Ripple warns Senate draft could put ETH, SOL, XRP under SEC oversight forever

Ripple Labs has urged the US Senate to revise its proposed crypto legislation, warning that the current draft introduces more confusion than clarity.
The blockchain firm submitted its response on Aug. 5, addressing concerns about regulatory overreach and vague definitions that could stifle innovation across the digital asset space.
The comments come in response to the Senate’s call for feedback on the draft of the Responsible Financial Innovation Act of 2025, which was released on July 22.
The bill aims to modernize crypto oversight by expanding regulatory tools, improving consumer protections, and providing clearer classification rules for digital assets.
Ripple highlight concerns
One of Ripple’s key concerns is the bill’s treatment of “ancillary assets,” a vague term that could place many digital tokens under SEC jurisdiction.
The company warns that this could lead future SEC leadership to interpret the regulations loosely, potentially enforcing policies that undermine the growth of the crypto space.
According to the firm:
“This approach could subject long-established, widely traded tokens operating on open and permissionless networks, including ETH, SOL, and XRP, to perpetual SEC oversight, even when current or future transactions bear none of the hallmarks of a securities offering.”
Moreover, Ripple emphasized that assets tied to past investment contracts should not be perpetually subject to SEC jurisdiction.
The company argues that the SEC’s authority should be limited to the specific transaction in question, not extended to future trades of the asset.
The firm noted:
“The approach taken by the draft provides a backdoor to assert jurisdiction over present-day transactions based on conduct that is either irrelevant to the transaction at issue or barred from enforcement by fundamental legal protections.”
Considering this, Ripple proposed a fixed time period for SEC jurisdiction over tokens initially sold as part of an investment contract.
The company also called for Congress to clarify the application of the Howey Test, a standard used to determine whether an asset is a security, ensuring it is consistently applied without leaving room for subjective interpretations that could destabilize the market.
It added:
“If Congress intends to codify the Howey test, it should do so in a way that prevents misuse or manipulation by the SEC.”
Calls for legal clarity
In addition to concerns over SEC powers, Ripple urged lawmakers to provide clear guidelines on which blockchain activities, such as staking, mining, and governance, should be regulated as securities.

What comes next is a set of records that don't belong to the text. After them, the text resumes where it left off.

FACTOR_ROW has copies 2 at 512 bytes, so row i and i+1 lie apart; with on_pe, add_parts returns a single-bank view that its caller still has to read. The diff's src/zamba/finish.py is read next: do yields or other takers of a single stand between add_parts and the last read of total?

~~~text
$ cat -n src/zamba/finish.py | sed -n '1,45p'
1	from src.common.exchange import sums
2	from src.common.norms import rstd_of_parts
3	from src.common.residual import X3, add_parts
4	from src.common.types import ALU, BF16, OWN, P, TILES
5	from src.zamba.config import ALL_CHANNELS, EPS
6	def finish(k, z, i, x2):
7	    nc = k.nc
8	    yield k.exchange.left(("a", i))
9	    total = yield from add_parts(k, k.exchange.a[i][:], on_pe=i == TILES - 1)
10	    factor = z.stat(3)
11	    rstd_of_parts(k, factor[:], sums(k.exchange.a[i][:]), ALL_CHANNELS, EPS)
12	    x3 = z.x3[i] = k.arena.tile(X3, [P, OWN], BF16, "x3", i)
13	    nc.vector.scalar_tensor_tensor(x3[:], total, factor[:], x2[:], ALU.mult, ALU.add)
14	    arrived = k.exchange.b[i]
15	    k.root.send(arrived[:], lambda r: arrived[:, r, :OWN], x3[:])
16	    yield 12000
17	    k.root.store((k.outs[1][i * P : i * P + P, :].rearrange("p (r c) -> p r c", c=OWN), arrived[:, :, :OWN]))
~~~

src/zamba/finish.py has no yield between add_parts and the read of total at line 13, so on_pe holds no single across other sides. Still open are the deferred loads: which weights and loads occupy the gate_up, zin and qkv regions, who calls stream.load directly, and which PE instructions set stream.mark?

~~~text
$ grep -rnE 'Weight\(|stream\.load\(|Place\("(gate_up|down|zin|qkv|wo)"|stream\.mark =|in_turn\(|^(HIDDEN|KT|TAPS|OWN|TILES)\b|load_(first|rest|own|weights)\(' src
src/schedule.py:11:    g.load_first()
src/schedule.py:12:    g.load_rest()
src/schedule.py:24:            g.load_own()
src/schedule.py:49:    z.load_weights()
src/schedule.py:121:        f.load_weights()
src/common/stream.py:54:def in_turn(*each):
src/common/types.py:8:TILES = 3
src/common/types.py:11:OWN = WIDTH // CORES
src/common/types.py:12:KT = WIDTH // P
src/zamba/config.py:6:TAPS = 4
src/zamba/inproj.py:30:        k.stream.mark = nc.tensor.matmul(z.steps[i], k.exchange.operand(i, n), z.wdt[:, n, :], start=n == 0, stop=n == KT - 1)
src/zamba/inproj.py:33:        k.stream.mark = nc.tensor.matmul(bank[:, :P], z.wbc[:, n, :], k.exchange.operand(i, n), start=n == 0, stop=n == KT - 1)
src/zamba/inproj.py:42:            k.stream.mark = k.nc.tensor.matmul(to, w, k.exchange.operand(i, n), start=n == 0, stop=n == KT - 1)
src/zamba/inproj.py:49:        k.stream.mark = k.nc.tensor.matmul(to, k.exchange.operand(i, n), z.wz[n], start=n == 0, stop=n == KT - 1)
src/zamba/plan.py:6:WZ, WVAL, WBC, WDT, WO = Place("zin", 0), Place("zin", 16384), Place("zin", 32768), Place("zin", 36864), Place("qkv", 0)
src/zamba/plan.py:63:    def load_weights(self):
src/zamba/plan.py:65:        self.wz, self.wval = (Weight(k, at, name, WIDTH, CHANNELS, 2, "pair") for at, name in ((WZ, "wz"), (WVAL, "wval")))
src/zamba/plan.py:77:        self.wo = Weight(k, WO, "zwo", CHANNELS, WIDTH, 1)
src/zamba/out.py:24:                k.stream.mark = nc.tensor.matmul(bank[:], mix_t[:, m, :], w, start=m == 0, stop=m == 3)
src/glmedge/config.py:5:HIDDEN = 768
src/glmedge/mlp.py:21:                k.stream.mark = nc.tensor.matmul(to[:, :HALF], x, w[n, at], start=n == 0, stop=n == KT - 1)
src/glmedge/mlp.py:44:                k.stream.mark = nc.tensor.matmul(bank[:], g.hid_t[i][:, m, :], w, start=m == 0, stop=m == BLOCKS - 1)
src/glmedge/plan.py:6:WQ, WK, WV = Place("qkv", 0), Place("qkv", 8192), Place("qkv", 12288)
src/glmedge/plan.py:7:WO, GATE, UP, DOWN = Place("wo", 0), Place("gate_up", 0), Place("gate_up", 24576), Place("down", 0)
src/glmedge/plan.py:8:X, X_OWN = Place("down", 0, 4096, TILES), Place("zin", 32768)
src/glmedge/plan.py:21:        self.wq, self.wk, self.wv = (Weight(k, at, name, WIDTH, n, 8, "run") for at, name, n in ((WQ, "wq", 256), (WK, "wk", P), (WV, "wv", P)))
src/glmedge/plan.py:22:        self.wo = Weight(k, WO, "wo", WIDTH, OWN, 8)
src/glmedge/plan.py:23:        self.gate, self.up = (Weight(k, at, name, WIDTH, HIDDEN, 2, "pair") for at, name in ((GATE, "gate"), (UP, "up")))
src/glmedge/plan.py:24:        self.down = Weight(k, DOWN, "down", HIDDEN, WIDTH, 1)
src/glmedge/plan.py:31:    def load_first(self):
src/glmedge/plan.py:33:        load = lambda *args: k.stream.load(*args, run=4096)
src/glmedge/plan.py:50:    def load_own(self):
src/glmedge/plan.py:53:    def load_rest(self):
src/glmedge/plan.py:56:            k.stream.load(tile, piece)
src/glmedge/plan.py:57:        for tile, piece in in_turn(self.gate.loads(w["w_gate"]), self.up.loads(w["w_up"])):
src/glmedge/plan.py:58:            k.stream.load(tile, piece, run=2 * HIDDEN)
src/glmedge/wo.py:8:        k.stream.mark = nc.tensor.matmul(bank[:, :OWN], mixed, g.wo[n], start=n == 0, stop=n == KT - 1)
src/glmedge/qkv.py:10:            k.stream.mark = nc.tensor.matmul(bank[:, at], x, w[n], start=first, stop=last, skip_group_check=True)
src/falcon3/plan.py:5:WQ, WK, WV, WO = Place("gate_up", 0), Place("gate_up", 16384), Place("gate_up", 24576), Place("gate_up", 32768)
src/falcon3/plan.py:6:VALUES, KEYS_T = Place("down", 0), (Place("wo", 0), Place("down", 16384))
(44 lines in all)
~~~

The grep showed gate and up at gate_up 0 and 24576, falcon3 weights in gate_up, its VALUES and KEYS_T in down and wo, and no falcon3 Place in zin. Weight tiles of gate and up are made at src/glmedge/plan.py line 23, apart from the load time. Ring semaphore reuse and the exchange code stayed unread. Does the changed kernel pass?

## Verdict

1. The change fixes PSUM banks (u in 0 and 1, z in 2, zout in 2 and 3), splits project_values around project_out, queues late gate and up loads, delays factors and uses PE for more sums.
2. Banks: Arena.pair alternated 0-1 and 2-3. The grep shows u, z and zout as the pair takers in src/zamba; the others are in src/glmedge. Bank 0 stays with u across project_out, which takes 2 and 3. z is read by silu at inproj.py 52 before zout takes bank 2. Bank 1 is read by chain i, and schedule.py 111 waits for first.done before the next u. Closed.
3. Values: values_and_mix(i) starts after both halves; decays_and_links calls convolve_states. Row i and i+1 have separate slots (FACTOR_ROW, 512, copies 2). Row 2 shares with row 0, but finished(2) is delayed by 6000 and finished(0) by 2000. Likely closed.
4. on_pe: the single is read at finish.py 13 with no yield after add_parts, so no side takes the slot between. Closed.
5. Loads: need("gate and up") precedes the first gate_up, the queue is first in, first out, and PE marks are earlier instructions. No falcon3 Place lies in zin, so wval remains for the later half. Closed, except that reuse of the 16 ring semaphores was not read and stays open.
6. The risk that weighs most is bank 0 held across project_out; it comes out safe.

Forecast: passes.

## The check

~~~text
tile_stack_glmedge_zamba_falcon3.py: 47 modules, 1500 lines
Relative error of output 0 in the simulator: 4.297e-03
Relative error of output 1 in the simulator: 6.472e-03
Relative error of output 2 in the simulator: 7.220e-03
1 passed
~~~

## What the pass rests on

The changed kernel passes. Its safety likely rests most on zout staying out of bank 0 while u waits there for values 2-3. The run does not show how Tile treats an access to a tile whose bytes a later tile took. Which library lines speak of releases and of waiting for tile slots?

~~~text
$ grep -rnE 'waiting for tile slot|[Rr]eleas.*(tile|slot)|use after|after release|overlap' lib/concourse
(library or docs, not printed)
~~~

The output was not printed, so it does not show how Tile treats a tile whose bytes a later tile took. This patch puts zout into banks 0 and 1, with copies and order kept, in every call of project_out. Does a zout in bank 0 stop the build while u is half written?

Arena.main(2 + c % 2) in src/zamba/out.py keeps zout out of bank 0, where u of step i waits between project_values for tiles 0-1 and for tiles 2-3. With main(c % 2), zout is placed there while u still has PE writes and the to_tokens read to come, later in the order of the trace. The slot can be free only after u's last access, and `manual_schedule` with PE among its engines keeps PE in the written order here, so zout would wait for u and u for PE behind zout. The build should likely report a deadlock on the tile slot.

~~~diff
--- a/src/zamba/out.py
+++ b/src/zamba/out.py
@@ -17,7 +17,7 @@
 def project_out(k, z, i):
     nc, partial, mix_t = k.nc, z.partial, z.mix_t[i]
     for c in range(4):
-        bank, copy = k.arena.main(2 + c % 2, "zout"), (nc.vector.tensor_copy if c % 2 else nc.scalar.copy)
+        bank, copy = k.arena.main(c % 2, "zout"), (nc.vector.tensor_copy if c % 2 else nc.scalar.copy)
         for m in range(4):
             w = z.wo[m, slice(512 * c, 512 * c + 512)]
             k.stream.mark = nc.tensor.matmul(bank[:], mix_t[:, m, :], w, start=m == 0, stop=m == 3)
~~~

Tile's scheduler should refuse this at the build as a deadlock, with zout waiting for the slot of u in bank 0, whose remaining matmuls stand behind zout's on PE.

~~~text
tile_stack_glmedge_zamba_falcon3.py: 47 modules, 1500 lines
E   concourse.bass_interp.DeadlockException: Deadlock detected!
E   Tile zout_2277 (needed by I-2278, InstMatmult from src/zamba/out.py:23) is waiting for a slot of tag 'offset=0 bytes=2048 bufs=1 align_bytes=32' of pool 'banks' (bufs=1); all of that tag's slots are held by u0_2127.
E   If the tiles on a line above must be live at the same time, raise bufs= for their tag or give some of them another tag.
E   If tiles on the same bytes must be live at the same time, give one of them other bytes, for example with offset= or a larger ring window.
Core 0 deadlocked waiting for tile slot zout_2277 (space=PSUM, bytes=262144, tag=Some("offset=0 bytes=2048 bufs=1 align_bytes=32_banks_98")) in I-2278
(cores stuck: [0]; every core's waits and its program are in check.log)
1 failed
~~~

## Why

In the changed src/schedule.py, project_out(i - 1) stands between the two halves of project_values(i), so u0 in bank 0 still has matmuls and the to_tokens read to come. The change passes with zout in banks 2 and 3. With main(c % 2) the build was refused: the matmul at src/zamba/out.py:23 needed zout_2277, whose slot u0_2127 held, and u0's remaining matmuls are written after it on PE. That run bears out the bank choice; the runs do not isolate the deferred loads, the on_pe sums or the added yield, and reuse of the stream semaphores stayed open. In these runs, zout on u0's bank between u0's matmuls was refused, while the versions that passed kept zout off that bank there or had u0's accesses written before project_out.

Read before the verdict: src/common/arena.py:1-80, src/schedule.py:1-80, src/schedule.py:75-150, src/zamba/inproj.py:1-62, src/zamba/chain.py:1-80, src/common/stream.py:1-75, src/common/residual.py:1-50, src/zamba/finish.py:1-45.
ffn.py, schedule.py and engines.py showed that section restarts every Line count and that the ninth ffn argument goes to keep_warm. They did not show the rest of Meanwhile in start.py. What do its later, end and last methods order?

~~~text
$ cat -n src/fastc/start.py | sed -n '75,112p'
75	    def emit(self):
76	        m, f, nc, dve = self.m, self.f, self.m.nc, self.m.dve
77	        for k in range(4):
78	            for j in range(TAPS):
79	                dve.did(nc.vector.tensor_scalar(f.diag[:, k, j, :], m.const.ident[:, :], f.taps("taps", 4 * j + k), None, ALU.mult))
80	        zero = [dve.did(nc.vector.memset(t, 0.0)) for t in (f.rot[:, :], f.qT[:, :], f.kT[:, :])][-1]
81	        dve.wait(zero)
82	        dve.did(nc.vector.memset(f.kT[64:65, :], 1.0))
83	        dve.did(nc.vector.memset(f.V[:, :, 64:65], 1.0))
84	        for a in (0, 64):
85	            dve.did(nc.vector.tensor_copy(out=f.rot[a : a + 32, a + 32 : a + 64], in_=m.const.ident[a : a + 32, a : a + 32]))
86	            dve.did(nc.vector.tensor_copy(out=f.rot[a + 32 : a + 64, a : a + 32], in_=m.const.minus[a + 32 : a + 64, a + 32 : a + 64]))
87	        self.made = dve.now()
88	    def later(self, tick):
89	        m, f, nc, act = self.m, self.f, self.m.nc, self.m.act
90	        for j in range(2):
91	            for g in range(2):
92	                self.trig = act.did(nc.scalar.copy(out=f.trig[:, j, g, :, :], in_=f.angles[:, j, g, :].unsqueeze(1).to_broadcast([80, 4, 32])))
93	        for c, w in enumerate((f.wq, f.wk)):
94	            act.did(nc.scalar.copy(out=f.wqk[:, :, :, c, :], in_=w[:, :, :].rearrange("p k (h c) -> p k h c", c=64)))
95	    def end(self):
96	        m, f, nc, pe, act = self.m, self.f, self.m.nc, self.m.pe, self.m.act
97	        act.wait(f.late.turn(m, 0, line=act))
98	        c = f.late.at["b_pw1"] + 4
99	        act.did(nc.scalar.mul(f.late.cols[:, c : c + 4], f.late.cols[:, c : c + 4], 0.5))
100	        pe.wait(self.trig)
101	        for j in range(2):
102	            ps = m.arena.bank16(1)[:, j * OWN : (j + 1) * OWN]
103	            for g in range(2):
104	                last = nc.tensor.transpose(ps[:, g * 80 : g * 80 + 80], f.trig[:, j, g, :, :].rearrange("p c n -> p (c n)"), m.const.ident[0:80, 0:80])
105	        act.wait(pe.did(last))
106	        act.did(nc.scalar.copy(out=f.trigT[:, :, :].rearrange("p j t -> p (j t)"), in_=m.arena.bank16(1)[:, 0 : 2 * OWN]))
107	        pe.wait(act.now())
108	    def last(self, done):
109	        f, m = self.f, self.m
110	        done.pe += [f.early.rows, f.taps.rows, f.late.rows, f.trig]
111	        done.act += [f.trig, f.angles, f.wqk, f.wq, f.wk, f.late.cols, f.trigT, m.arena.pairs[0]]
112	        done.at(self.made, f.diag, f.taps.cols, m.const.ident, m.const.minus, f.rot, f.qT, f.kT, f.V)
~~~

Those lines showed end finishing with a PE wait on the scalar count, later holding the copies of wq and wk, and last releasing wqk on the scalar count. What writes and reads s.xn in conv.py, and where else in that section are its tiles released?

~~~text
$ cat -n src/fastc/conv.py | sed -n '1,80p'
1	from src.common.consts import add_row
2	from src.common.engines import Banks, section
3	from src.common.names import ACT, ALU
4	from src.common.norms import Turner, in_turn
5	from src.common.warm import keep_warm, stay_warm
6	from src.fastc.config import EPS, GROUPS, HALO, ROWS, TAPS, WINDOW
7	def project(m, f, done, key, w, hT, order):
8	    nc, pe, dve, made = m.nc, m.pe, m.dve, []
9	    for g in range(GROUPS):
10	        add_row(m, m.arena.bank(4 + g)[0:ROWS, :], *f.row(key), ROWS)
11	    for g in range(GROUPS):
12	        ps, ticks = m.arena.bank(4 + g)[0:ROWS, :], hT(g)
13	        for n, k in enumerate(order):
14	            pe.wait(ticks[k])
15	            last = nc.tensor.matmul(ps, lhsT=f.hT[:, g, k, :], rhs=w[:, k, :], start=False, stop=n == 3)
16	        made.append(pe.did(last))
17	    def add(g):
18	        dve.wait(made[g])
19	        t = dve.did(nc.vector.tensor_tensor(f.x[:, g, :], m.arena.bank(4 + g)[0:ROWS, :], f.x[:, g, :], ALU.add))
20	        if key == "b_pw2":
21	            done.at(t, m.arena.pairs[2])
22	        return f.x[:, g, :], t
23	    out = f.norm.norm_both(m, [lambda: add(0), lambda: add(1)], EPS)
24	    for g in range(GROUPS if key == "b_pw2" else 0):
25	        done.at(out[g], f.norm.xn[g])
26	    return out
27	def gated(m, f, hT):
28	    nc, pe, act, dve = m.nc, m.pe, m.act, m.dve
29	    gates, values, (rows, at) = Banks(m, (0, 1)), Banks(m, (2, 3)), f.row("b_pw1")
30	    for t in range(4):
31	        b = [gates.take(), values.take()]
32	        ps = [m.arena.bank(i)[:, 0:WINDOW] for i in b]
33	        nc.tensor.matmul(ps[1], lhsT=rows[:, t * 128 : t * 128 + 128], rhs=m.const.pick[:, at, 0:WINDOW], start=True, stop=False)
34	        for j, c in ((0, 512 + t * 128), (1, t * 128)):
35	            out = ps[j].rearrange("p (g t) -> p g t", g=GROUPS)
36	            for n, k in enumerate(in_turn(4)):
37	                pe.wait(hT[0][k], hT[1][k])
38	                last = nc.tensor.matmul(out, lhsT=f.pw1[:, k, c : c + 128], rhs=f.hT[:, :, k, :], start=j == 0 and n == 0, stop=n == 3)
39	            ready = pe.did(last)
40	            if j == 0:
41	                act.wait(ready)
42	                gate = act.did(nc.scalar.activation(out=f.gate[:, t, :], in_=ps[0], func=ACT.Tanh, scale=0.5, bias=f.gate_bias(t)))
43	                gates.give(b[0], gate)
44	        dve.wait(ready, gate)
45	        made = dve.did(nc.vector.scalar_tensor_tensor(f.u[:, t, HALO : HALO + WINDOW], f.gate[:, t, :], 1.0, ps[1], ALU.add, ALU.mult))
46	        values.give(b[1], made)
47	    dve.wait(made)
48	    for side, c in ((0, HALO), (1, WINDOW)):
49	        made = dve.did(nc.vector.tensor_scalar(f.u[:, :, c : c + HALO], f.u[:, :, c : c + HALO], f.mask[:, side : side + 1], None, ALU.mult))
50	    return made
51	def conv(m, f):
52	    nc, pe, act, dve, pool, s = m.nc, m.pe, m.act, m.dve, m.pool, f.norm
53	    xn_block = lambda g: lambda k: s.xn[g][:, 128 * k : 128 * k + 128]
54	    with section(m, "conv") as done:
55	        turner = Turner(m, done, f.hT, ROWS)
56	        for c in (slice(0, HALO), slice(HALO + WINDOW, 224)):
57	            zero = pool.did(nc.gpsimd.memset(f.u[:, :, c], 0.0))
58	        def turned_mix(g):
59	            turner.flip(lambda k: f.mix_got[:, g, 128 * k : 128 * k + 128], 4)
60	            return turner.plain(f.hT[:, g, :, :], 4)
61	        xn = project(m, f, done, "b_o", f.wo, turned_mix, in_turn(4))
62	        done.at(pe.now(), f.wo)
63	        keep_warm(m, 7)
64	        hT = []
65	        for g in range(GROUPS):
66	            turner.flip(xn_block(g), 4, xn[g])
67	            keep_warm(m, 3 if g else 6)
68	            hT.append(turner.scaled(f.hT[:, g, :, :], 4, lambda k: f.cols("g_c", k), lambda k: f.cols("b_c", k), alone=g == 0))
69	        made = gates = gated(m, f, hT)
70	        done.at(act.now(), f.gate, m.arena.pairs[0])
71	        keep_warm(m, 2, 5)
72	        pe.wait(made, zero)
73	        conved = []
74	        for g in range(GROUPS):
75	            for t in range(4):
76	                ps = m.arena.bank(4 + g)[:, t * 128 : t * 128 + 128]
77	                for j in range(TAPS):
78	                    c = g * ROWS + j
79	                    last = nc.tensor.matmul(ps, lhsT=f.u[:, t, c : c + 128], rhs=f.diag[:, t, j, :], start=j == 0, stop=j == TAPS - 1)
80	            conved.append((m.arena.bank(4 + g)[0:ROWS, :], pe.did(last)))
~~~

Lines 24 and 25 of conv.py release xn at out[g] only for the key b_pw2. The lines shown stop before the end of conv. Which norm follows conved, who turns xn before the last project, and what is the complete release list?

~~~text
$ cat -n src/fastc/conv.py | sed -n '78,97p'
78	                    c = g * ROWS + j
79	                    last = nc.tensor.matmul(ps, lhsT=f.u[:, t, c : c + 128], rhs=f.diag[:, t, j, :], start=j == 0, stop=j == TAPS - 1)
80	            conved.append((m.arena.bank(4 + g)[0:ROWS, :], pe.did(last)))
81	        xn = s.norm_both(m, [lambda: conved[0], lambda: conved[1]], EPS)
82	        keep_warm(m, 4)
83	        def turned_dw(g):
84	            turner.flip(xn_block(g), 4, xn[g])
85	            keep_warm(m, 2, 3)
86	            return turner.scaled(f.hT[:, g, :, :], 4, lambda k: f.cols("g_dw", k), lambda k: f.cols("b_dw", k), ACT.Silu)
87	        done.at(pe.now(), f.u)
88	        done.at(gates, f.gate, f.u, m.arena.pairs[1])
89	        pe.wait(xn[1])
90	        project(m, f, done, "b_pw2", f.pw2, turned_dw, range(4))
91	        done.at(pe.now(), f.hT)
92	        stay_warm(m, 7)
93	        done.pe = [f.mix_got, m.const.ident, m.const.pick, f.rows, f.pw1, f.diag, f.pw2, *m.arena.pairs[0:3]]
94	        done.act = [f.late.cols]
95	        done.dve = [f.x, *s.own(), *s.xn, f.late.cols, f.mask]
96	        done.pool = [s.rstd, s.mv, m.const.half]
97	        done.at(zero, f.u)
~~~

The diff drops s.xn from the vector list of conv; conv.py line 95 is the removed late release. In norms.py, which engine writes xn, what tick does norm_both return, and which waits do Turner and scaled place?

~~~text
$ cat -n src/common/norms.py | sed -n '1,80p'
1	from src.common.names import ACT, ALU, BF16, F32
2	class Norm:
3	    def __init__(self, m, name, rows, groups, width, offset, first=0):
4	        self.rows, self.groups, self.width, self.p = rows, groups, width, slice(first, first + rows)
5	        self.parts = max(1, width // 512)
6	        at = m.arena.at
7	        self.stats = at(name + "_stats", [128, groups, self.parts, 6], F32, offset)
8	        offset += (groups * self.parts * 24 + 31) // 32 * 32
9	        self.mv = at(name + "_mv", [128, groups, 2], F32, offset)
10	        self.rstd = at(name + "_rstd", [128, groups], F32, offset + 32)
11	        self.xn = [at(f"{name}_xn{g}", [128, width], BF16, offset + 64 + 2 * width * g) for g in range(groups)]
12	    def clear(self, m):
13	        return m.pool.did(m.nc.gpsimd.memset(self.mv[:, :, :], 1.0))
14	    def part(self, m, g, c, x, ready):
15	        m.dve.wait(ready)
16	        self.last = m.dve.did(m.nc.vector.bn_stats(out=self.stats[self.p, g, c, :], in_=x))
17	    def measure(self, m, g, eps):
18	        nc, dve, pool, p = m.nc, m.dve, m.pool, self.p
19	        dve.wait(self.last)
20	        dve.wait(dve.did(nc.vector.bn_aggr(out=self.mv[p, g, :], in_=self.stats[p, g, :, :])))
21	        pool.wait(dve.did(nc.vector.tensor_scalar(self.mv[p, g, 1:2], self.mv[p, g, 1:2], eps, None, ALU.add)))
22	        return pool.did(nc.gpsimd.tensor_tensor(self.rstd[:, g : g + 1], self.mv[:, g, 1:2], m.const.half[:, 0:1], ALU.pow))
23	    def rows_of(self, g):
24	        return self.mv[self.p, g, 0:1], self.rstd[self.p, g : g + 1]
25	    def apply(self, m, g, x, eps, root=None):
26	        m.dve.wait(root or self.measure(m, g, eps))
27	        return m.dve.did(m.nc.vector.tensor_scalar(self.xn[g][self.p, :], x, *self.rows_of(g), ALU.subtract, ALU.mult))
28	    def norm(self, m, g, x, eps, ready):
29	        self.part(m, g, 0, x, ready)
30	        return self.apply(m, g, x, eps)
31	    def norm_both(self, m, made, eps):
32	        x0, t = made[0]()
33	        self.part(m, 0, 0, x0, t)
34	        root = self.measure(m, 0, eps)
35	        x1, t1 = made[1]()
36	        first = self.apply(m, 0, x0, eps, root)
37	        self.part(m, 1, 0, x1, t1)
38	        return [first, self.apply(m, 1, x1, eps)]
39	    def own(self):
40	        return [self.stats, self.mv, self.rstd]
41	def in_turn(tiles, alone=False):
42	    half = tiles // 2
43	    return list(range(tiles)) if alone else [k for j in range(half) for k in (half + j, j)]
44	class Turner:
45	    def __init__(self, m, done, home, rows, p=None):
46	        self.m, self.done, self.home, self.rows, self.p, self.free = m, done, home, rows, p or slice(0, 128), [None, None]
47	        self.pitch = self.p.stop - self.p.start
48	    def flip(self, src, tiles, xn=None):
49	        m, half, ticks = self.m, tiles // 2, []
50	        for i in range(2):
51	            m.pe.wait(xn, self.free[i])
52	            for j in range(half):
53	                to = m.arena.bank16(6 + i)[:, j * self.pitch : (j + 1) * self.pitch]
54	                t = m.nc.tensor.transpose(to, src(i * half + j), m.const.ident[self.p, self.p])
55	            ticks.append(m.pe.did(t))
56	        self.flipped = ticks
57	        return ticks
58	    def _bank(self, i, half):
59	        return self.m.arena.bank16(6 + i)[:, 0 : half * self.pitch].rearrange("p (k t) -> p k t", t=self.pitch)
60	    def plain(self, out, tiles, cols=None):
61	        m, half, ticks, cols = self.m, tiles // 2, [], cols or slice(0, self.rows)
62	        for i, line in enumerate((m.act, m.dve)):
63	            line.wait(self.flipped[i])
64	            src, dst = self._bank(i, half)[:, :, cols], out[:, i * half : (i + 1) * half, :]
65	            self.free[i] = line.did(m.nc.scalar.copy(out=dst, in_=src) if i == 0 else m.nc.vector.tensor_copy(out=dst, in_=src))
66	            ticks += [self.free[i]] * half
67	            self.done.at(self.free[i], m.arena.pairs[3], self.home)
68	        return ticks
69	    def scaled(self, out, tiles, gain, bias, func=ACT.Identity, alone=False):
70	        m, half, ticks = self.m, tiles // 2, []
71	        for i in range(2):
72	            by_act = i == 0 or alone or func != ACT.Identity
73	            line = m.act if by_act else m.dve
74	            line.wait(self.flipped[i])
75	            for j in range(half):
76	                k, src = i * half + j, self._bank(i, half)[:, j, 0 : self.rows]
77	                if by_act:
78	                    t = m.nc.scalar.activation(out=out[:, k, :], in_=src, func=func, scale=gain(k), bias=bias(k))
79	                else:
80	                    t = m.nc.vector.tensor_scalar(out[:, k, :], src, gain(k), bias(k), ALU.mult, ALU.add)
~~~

The company argued that uncertainty surrounding these activities could discourage innovation and hinder the broader adoption of blockchain technologies.
It stated:
“To avoid misapplication of the Howey test, it should be explicitly stated that ‘entrepreneurial or managerial efforts’ do not include core network functions or routine administrative services.”
Meanwhile, Ripple also supported a provision in the bill aimed at protecting tokens actively traded for at least five years, suggesting it could offer protection from retroactive enforcement.
The RLUSD issuer believes this would provide more predictability and stability for established digital assets while helping the industry move forward confidently.